La mia vita non è stata particolarmente lunga, ho solo 37 anni, tuttavia sono già stata una figlia, una madre, una guida, una sopravvissuta di guerra e tre volte una rifugiata.
Come donna afgana, guardandomi indietro, posso dire che molto è cambiato per il mio paese, eppure, vedo anche che per le donne afgane più le cose cambiano più restano le stesse. Nuovi leader e nuovi governi vanno e vengono in Afghanistan, sventolando uno stendardo che di volta in volta taglia o espande i diritti delle donne.
Io sono cresciuta in un Afghanistan che era diverso da quello che vedete oggi in televisione. Mia madre era una donna istruita, divenne medico ed insegnante all'Università, ma io sono stata costretta a lasciare la scuola di medicina al terzo anno, quando i Mujahidin presero il potere.
Se mia figlia si ammala, nell'Afghanistan di oggi, deve star seduta dietro ad un paravento mentre un dottore maschio le fa domande sulla sua salute, perché gli è proibito toccare il suo corpo.

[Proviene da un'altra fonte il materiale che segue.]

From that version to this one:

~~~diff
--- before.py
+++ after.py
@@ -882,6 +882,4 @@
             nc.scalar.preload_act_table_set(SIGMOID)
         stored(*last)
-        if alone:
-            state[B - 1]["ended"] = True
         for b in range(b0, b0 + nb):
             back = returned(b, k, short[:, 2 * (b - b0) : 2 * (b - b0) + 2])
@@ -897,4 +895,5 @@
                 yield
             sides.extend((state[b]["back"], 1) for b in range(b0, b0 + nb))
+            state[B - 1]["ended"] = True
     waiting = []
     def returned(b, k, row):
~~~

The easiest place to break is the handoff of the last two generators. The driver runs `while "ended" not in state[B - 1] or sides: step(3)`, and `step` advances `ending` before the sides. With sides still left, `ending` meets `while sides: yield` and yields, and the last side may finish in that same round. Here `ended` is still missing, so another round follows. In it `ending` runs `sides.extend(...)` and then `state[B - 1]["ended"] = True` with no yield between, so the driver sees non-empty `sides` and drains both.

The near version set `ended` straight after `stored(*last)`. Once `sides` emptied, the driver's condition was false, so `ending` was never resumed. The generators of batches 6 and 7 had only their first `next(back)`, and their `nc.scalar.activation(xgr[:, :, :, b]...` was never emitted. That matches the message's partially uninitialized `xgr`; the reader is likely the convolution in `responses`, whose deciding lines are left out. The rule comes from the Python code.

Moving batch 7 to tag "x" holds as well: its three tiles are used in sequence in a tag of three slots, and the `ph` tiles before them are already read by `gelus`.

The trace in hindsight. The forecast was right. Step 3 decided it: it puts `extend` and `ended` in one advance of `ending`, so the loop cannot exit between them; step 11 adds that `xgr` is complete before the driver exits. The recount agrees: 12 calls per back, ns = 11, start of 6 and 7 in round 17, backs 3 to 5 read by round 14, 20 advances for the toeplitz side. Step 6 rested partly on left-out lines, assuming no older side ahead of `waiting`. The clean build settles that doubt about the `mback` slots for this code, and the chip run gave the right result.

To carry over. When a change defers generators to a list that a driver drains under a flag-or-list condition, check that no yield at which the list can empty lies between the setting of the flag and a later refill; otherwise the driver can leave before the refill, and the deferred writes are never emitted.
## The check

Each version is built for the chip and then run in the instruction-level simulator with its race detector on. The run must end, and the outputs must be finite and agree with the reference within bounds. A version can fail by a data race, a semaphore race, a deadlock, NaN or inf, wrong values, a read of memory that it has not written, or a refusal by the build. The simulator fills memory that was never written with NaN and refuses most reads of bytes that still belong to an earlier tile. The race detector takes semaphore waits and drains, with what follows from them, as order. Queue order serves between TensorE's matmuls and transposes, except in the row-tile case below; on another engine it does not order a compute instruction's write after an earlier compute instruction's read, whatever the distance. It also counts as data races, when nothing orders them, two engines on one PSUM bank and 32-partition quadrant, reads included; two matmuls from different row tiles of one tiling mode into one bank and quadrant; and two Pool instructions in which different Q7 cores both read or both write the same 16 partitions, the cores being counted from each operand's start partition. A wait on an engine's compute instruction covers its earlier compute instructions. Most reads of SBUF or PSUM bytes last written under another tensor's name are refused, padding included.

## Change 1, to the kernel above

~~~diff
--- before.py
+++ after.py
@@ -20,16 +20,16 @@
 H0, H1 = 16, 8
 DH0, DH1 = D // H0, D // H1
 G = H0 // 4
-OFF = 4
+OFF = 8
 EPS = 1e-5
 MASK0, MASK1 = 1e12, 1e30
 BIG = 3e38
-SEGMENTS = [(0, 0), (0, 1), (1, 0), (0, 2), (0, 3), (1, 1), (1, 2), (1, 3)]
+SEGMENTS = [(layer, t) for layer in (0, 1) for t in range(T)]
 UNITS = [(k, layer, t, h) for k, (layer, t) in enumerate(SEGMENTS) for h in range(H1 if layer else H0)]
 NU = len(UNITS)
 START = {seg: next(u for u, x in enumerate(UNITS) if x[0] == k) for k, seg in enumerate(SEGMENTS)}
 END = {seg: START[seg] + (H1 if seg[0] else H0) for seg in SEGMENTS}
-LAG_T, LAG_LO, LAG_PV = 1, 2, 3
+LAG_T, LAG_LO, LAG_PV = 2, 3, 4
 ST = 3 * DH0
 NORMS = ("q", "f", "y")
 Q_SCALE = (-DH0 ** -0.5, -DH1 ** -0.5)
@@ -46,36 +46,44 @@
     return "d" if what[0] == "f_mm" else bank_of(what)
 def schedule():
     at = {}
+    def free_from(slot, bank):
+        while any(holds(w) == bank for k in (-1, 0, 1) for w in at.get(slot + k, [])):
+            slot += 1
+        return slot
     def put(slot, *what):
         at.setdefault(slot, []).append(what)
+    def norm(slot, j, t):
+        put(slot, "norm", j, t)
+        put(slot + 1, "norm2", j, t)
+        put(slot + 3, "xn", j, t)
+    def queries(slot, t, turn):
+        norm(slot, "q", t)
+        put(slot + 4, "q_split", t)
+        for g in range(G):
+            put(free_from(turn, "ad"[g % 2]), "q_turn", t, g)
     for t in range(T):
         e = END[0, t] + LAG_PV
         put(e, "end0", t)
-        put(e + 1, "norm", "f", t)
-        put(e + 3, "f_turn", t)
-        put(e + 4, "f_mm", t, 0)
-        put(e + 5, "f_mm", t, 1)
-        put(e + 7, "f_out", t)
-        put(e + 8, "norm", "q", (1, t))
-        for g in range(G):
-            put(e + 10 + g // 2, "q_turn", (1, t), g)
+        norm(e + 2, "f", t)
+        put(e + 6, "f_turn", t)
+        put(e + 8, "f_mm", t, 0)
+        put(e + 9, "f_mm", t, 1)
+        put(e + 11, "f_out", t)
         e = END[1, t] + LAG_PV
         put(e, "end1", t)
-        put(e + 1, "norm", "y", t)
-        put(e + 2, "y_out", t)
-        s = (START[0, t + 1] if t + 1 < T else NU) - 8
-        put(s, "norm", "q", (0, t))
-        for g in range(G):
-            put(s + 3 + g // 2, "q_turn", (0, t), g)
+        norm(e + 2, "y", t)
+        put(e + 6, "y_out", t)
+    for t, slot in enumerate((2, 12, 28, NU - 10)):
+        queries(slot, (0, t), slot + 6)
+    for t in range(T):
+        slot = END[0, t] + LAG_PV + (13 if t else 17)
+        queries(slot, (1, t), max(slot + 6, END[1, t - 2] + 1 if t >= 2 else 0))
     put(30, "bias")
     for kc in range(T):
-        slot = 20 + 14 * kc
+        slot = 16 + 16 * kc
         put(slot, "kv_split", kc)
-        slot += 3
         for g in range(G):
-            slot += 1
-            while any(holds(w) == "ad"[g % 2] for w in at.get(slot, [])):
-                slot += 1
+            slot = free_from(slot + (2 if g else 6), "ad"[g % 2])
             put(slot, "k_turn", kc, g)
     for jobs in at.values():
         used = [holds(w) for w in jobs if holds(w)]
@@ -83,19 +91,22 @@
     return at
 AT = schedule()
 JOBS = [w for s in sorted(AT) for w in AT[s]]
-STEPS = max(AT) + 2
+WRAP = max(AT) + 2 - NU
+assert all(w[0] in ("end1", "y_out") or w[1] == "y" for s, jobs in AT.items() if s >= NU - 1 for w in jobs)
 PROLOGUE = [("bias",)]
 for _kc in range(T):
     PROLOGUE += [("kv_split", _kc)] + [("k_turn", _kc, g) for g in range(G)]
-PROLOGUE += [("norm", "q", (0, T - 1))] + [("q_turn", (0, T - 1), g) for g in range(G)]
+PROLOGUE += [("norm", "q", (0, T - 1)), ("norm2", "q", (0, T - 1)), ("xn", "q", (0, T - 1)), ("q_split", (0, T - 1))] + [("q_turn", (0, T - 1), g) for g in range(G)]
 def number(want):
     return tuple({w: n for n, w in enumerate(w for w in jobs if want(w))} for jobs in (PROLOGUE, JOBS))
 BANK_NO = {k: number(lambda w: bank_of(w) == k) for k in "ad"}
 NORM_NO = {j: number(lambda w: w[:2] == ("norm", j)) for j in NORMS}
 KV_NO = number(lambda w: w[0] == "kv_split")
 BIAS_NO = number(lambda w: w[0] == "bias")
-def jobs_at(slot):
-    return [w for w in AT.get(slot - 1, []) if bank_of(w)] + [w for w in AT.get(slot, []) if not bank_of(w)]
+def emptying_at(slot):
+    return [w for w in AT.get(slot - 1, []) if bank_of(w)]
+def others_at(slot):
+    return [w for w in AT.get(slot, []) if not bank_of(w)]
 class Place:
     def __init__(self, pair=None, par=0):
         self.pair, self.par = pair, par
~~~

Mia figlia può andare a scuola, perché delle scuole per le ragazze sono state approntate durante la ricostruzione, ma non può essere sicura che qualche estremista non sparga acido o gas sul suo impegno. Io ho speranze differenti per mia figlia e per tutti i bambini di questo paese.
So che le madri ovunque condividono le stesse speranze e gli stessi sogni: avere i mezzi per prendersi cura di se stesse e delle loro famiglie, vivere con dignità e rispetto per se stesse, e lasciare questo mondo avendone fatto qualcosa di meglio di quel che avevano trovato. Il mio lavoro quotidiano è tradurre questo sogno in realtà per le madri afgane.
Come donna afgana so bene che le nostre voci non sono adeguatamente rappresentate. Siamo assenti dalle scuole, assenti dal settore economico, e minacciate quando osiamo presentarci alle elezioni o parlare liberamente.
Nel mio ruolo attuale di direttrice per l'Afghanistan di “Women for Women International”, lavoro su programmi che hanno aiutato, dal 2002, più di 80.000 donne fornendo loro assistenza finanziaria diretta, educazione ai diritti, istruzione professionale e microcredito. Le donne hanno un altissimo potenziale per quanto riguarda la ricostruzione delle famiglie e delle comunità: pure, per questo mio impegno ad aprire opportunità per le mie sorelle afgane, ho ricevuto una lettera in cui mi si avvisava che se avessi continuato a lavorare nel mio paese ciò avrebbe segnato la condanna a morte di mio figlio, che ha sei anni.
Da un anno sono in esilio per questo motivo, una delle fortunate che ha potuto scappare e che sogna di dare un futuro migliore al proprio marito e ai propri figli.
Uno dei pochi piaceri che ho in questa situazione è mettere il cibo in tavola per la mia famiglia, poterlo fare semplicemente, senza preoccupazioni, senza continuare a pensare se domani potremo mangiare oppure no. Non è la stessa cosa a casa, dove la scarsità di cibo affama e minaccia di morte circa sette milioni di afgani.
Spero che tutti noi si possa riflettere insieme su quanto lavoro resta da fare per assicurare alle donne in tutto il mondo le stesse opportunità di accedere al cibo, all'istruzione, all'impiego, e soprattutto alla liberta' di godere della piu' grande benedizione della vita: i nostri bambini.
Sweeta Noori
Traduzione di Maria G. Di Rienzo
(da Telegrammi della nonviolenza in cammino, 5 giugno 2010)
Sweeta Noori (foto) è nata nel 1973 a Kabul ed è direttrice per l'Afghanistan di “Women for Women International”.